Потом Кло заснула. Маан лежал неподвижно, ощущая на груди ее мягкую тяжесть, вдыхая запах ее волос, и чувствовал себя огромной пульсирующей живой клеткой.
Сейчас, в темноте, отступило все, не было видно даже знакомых предметов обстановки, и оттого ничто не мешало ему сосредоточиться на собственных ощущениях. Эти ощущения были так необычны, что Маан застыл, пытаясь полностью слить сознание с собственным телом.
Это было новое состояние, незнакомое ему прежде, состояние почти полной прострации, соединенное с чувством неожиданного, овладевшего им спокойствия и радости. Ровный гул счастья, такой мощный, что зудели веки. С темнотой исчезло все, что когда-либо тревожило его. Ушло беспокойство, ушел страх, ушла растерянность. Он чувствовал себя обновленным и каким-то необычайно свежим, сильным, способным смять целую Галактику и разорвать ее вспышкой Сверхновых. Он был новым Джатом Мааном, родившимся на смену старому, и ощущавшим себя настолько хорошо, что становилось даже немного боязно этого ощущения.

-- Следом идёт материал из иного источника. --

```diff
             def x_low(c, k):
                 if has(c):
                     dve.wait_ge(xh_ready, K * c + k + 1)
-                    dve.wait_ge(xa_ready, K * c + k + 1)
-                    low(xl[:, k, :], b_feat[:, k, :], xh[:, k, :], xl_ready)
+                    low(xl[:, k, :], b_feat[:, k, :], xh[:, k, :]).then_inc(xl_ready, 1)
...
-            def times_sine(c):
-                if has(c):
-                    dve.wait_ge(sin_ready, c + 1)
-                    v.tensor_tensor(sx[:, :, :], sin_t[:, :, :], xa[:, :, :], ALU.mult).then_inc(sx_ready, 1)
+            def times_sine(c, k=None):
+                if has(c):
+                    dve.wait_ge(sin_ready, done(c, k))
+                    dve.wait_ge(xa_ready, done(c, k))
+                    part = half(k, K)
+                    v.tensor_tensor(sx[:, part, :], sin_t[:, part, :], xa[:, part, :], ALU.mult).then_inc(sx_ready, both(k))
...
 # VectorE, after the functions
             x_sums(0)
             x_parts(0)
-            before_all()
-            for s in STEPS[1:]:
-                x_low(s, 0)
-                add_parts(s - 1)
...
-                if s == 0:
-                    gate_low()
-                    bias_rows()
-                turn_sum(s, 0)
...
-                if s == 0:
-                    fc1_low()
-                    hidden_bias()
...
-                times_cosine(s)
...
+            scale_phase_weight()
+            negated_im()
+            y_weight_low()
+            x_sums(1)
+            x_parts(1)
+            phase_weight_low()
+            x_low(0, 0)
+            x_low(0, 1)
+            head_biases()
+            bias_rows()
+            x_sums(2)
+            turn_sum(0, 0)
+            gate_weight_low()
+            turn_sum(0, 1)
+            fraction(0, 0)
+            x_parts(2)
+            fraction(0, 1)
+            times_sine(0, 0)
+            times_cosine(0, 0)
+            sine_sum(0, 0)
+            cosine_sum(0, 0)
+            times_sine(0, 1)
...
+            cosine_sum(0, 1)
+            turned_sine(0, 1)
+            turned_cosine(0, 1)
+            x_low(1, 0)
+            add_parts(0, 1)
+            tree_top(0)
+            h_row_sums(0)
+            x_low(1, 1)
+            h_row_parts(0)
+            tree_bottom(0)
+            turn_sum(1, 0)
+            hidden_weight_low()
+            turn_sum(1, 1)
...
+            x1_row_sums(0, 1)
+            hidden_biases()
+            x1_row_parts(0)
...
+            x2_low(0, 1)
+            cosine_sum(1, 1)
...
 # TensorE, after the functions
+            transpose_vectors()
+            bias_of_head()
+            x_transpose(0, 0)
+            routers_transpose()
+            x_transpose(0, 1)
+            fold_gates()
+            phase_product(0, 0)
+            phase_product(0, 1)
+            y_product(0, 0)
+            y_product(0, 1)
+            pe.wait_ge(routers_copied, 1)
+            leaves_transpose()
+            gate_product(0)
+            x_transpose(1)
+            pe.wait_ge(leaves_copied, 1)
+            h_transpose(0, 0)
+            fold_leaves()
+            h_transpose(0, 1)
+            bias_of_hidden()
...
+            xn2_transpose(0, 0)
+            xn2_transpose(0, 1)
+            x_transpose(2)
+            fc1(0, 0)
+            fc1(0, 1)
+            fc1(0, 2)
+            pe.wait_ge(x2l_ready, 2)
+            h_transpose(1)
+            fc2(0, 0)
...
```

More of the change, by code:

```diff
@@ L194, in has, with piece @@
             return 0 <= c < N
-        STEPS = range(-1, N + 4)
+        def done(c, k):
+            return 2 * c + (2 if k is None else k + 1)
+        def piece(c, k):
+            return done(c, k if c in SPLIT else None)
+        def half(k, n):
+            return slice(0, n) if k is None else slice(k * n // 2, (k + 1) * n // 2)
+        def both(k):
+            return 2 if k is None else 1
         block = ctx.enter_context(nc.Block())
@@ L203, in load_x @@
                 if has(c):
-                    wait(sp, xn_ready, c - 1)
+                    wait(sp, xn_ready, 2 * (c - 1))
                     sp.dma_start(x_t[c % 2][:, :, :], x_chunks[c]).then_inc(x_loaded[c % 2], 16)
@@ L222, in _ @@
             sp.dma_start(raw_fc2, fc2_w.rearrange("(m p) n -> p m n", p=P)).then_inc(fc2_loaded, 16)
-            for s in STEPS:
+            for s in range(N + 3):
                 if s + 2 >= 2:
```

Счастье. Маан иногда произносил это слово, но редко задумывался о его настоящем смысле. Чистая вода, чистый воздух — это счастье. Служба, которая стала частью жизни — тоже счастье. Любящая жена и дочь… Все это было у него уже не один год, заслуженное, заработанное ценой упорного труда, свое. За все эти годы он много раз испытывал удовольствие и радость, но все эти ощущения сейчас казались мимолетными, скомканными, фальшивыми. Что-то новое произошло с ним сейчас, после чего он стал смотреть на жизнь другими глазами. Какой-то новый дар, который преподнесла ему жизнь, обнаружив, что не сломает его одним движением.
Маану захотелось зажмуриться и лежать так бесконечно. В эту минуту он был бесконечно счастлив, и счастье переполняло его, текло в его теле извилистыми золотыми реками, погружавшими плоть в приятную жаркую негу. Эйфория своим призрачным мятным дыханием коснулась его мозга и по ее полупрозрачным волнам понеслись мысли, ровные и гладкие.

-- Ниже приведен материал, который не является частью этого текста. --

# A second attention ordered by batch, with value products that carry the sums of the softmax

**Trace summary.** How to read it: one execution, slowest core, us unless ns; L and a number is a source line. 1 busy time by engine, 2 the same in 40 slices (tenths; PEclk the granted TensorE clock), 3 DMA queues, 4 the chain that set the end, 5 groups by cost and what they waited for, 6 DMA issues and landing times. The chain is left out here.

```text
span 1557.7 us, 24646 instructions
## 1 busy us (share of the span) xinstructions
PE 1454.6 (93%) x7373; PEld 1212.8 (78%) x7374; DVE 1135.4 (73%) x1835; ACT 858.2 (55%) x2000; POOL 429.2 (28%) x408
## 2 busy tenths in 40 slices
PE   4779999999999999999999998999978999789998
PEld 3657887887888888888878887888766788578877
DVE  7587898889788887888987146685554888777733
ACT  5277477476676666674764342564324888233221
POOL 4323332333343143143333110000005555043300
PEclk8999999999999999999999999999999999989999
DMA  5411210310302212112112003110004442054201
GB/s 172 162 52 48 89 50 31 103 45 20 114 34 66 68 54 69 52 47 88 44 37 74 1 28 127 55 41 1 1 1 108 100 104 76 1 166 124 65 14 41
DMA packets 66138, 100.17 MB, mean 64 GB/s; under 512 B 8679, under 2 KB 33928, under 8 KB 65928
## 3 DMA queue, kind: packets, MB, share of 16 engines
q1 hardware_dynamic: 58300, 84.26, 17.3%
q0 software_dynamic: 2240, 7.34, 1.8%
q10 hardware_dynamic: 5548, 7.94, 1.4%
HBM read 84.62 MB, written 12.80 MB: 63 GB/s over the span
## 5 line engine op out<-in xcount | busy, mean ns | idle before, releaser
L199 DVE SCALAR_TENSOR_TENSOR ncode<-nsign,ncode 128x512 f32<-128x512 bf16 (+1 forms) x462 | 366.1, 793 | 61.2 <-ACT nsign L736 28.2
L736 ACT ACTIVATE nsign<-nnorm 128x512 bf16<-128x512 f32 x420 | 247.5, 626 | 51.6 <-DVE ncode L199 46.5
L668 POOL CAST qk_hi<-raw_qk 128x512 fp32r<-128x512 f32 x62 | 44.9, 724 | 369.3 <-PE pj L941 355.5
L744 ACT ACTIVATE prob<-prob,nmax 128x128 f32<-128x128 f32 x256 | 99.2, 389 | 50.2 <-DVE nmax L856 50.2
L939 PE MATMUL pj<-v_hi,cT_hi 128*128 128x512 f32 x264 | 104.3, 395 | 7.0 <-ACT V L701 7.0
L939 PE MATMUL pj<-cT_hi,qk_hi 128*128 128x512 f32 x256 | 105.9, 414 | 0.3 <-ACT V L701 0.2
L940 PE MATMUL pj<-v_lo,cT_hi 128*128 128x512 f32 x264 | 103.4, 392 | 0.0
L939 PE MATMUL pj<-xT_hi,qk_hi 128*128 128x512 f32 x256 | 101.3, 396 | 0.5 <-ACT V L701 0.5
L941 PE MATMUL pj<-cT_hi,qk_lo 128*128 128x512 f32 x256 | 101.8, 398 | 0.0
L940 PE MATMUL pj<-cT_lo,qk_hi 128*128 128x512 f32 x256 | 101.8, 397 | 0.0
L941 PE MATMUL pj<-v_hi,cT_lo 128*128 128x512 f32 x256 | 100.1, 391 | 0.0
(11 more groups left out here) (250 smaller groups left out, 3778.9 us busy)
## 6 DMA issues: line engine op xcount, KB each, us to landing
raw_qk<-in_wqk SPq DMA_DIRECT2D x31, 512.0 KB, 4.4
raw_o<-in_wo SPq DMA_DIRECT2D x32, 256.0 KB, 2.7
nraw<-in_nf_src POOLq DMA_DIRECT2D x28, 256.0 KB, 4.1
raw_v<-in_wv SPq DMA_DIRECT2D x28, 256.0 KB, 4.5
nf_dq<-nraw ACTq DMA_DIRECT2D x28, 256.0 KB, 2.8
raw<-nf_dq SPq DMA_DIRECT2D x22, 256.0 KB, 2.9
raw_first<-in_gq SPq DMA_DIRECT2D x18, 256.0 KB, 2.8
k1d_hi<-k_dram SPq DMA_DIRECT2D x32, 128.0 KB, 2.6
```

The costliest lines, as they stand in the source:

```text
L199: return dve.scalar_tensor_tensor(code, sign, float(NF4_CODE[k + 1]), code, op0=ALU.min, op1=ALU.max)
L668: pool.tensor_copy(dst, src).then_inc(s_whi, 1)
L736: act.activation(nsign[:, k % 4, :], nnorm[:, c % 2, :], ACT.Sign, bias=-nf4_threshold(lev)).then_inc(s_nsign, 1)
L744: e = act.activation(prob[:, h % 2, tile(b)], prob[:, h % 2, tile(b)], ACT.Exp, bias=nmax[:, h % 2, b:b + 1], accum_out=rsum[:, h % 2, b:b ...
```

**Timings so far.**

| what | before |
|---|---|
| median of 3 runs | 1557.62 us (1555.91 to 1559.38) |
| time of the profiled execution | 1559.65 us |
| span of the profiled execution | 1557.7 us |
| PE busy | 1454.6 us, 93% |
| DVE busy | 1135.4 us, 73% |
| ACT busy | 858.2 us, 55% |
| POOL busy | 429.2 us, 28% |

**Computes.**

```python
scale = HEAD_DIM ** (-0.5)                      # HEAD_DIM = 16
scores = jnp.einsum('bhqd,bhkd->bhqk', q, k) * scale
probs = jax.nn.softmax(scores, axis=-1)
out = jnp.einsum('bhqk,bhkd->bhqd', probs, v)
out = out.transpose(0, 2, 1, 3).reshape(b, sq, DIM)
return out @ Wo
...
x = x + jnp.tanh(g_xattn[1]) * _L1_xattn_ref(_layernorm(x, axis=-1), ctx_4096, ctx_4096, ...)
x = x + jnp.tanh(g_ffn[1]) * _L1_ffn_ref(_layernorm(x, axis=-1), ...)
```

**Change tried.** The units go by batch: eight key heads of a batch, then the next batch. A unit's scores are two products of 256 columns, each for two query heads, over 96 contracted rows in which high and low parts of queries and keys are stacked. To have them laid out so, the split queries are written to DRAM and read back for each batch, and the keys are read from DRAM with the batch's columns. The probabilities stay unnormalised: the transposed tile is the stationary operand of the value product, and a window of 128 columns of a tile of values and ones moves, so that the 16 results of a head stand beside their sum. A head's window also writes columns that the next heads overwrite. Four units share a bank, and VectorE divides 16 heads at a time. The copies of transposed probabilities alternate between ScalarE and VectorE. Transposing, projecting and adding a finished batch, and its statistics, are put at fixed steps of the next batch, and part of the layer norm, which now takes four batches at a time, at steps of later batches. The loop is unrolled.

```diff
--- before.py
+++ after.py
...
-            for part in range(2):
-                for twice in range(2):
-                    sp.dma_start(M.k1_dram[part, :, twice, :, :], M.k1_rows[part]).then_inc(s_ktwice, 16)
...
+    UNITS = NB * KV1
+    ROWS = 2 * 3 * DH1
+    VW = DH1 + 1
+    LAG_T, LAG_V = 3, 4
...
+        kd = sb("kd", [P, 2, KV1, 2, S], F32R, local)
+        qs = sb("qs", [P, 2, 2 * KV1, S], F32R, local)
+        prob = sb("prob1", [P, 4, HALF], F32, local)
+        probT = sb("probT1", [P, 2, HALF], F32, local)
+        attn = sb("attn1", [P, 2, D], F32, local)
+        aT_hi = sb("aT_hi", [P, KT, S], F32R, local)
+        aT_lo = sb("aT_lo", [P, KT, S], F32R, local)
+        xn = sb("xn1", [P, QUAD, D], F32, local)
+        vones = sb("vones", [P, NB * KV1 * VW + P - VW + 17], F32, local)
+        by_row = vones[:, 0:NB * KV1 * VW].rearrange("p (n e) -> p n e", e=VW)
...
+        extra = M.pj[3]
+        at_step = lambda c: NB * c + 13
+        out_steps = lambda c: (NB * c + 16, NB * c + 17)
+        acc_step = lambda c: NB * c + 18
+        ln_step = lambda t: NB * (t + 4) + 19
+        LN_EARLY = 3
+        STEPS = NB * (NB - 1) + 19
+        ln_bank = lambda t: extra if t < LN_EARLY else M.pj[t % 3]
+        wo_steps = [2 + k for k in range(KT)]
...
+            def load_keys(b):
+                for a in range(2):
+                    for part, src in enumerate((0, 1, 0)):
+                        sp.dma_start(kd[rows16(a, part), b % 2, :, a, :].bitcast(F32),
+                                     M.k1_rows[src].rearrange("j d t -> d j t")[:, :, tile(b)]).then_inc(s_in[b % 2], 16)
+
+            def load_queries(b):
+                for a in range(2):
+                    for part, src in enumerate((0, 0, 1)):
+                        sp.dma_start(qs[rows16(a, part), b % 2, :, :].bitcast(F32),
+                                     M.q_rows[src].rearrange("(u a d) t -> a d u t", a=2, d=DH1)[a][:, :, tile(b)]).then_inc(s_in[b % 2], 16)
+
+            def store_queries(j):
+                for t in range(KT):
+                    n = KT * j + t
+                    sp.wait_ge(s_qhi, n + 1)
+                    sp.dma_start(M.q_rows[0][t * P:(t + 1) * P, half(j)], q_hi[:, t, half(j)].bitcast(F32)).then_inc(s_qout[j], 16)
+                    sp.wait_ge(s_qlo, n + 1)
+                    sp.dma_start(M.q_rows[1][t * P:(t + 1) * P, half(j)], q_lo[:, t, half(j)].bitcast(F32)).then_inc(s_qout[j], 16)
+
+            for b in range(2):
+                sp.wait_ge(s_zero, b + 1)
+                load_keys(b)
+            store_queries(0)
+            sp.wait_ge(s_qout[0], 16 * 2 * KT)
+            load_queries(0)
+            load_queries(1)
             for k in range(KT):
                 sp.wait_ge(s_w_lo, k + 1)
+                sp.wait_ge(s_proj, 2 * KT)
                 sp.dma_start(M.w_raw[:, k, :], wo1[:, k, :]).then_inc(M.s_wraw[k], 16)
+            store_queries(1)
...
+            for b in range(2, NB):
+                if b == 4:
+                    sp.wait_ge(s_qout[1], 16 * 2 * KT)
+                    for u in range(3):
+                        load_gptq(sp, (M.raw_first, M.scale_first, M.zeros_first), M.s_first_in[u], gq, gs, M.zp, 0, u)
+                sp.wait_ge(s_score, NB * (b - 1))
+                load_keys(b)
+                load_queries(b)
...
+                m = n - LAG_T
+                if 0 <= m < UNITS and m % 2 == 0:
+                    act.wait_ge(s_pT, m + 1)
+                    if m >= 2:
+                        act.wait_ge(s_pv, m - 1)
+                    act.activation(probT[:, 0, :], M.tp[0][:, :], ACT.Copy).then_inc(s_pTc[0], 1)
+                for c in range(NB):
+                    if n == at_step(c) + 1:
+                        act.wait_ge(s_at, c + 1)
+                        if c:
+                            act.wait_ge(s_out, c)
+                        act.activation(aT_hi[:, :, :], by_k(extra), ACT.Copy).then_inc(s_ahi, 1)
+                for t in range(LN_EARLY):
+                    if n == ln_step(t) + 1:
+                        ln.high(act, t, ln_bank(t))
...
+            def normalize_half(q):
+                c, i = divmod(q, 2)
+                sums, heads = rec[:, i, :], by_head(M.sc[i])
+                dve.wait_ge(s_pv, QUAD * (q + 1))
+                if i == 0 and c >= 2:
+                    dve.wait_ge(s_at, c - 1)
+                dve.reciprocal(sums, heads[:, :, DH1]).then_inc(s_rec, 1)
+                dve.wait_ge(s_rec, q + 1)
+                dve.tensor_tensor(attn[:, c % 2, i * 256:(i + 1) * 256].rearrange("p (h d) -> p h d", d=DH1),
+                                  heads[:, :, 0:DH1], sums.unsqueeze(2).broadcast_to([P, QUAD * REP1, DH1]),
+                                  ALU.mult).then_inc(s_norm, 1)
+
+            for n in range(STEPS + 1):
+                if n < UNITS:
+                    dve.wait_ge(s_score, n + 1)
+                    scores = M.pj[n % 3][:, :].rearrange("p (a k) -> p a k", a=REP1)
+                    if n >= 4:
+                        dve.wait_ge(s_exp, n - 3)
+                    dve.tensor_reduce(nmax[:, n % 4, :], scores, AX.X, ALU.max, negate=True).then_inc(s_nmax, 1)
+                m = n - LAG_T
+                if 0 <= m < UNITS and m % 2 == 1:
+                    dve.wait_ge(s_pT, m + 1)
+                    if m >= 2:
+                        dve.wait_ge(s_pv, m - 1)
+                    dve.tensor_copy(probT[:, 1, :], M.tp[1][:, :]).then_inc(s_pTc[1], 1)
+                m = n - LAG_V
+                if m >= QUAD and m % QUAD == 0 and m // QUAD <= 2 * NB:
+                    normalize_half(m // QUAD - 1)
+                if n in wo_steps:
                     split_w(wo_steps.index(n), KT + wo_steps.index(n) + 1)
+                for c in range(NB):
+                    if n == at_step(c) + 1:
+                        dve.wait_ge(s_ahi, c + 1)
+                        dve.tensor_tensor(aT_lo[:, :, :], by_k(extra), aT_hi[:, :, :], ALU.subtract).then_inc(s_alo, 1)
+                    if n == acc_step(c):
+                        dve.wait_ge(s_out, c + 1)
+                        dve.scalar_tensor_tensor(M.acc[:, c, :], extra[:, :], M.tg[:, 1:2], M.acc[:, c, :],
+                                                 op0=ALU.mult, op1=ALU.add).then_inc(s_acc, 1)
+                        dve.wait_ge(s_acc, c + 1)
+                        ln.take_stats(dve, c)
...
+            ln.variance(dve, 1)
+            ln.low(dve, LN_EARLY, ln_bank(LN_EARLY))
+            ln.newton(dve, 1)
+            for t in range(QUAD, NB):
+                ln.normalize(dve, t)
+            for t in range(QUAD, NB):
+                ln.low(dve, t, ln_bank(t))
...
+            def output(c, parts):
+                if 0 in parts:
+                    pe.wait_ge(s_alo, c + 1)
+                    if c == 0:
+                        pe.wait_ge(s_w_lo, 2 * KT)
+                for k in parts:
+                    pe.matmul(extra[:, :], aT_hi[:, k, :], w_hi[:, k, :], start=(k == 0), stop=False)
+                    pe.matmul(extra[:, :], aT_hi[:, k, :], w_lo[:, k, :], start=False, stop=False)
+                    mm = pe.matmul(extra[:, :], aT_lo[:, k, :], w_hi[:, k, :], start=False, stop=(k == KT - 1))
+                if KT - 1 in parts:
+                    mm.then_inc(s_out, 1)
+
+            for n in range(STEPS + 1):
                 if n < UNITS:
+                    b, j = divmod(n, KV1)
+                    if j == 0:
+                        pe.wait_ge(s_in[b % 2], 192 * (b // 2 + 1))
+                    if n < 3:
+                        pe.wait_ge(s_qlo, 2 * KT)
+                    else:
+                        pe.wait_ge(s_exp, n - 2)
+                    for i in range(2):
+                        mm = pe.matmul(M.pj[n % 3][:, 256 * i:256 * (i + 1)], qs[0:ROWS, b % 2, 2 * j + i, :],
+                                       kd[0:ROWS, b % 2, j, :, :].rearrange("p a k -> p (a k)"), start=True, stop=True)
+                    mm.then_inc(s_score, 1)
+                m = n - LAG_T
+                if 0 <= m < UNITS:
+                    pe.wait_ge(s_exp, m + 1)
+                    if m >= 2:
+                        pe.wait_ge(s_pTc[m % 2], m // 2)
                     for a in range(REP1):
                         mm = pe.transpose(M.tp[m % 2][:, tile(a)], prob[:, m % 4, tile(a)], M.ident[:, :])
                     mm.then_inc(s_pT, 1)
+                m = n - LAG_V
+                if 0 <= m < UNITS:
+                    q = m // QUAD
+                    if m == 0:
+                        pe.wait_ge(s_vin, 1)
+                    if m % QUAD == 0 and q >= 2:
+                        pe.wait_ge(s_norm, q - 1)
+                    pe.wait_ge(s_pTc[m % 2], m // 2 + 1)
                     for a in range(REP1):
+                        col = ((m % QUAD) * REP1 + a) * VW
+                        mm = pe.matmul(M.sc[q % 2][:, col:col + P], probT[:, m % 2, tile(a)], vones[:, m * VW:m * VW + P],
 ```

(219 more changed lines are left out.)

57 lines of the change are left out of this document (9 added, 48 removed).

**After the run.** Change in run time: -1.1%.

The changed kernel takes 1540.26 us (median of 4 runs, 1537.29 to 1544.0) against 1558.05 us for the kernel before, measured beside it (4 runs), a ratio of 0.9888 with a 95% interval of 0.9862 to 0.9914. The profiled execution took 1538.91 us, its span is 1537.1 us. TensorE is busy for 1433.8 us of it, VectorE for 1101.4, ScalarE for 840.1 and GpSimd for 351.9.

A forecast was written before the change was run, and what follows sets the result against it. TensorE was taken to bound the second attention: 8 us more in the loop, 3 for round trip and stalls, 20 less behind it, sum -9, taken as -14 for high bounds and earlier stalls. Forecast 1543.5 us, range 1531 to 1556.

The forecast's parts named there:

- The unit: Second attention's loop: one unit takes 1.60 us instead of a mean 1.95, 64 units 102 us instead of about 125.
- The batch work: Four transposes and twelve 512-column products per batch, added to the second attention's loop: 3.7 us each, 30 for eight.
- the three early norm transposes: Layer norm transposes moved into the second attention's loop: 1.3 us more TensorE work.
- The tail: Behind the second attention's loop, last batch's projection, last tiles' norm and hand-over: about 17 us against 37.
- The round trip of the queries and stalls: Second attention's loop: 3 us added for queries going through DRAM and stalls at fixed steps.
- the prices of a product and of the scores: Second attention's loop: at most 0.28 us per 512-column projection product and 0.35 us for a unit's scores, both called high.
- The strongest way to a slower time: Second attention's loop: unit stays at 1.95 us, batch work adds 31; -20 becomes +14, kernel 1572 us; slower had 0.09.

Словно все нервы его тела обратились одной огромной платиновой струной, по которой скользнул палец самого Господа Бога.
И лежа на влажных прохладных простынях, Джат Маан, пятидесятидвухлетний старший инспектор двадцать шестого социального класса, признался себе, что впервые за всю свою жизнь счастлив по-настоящему.
И поняв это, он отчего-то почувствовал страх.
Страх тонкой паучьей лапкой коснулся его щек, отчего те покрылись инеем. Абсурдный, но очень настойчивый, он заскребся в груди. Маан, все еще охваченный эйфорией и пытающийся не замечать этого нового ощущения, был вынужден сдаться.
Страх счастья? Как глупо.
«Глупо, — повторил он себе, — Действительно глупо. Какой-то рефлекс. Наверно, я приучил себя к тому, что жизнь инспектора Контроля — это бездна отчаянья и лишений, а теперь, стоило судьбе подкинуть мне золотую монету, я уже начинаю бояться этого. Как будто счастье может быть грузом, который доставили по ошибке и немедленно отберут, как только удостоверятся в имени получателя».
У него не было никаких причин опасаться чего бы то ни было. Он заслужил жизнь, вернул ее себе и теперь наслаждался ею, как законным трофеем. Он, новый Маан, знал, чего хочет от жизни, и брал это. Только и всего.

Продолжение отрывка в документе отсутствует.